Dehydrocyclization–cracking of methyl oleate by Pt catalysts supported on a ZnZSM-5–Al2O3 hierarchical composite

Abstract

The dehydrocyclization–cracking of methyl oleate was performed by ZnZSM-5–Al₂O₃ hierarchical composite-supported Pt catalysts in the range of 450–550 °C under 0.5 MPa hydrogen pressure. Most catalysts converted methyl oleate completely and produced aromatics with more than 10 wt% yield as well as valuable fuels even at 450 °C. The reactivity of catalysts changed remarkably depending on the addition method of Pt, while supporting Pt of 0–0.16 wt% did not affect the pore structure of each catalyst. When Pt was introduced into the composite support by the conventional impregnation method, remarkable hydrocracking proceeded through the decarboxylation and decarbonylation of methyl oleate and the successive conversion of C17 fragments and gave the significant amounts of gaseous products.
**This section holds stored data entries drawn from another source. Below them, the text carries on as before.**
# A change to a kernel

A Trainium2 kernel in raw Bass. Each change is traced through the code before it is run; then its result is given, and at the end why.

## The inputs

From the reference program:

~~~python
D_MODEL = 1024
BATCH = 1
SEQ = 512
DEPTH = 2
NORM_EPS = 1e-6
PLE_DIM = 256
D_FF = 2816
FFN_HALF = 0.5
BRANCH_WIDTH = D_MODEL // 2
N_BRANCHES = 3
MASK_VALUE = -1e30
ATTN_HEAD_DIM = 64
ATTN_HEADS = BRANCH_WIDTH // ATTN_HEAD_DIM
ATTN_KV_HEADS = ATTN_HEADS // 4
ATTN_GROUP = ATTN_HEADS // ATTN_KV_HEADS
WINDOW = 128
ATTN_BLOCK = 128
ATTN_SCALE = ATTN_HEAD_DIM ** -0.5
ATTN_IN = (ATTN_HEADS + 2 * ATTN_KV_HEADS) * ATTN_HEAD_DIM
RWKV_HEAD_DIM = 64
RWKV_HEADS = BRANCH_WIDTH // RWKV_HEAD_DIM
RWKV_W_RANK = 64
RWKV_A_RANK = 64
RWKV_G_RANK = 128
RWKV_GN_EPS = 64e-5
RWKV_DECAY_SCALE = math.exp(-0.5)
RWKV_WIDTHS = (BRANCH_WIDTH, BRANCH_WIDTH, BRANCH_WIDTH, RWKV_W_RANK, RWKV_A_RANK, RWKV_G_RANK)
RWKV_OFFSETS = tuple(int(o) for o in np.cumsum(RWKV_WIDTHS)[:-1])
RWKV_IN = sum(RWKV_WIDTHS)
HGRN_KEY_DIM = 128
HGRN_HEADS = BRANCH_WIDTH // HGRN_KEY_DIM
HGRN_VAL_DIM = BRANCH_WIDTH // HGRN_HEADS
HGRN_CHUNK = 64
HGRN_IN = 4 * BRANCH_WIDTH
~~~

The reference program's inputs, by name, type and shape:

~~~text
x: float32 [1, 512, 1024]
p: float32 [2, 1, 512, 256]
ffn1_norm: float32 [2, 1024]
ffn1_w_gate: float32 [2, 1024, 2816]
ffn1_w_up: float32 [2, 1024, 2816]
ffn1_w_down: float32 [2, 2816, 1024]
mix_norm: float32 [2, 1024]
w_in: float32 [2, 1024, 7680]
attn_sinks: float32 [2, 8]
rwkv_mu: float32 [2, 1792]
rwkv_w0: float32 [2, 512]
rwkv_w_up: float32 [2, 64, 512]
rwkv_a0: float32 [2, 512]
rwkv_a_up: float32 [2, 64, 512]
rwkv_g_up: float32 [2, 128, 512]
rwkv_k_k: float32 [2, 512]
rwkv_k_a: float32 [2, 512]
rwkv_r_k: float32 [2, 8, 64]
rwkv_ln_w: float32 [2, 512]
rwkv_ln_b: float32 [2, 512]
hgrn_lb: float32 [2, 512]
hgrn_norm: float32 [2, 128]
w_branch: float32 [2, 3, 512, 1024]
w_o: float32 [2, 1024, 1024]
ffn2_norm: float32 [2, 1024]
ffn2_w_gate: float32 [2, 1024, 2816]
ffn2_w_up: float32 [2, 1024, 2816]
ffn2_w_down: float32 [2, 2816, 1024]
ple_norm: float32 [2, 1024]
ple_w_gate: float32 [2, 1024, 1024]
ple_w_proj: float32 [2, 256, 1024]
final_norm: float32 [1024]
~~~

Nevertheless, the selectivity for the aromatics of the gasoline fraction was relatively high and the yields of aromatics reached maximum 19% at 500 °C under 0.5 MPa, suggesting that gaseous olefins would be cyclized through the Diels–Alder reaction on ZnZSM-5 in the composite support. In contrast, when Pt was introduced into catalysts by ion-exchange with ZnZSM-5, the significant conversion of methyl oleate was inhibited and produced liquid fuels in a wide range.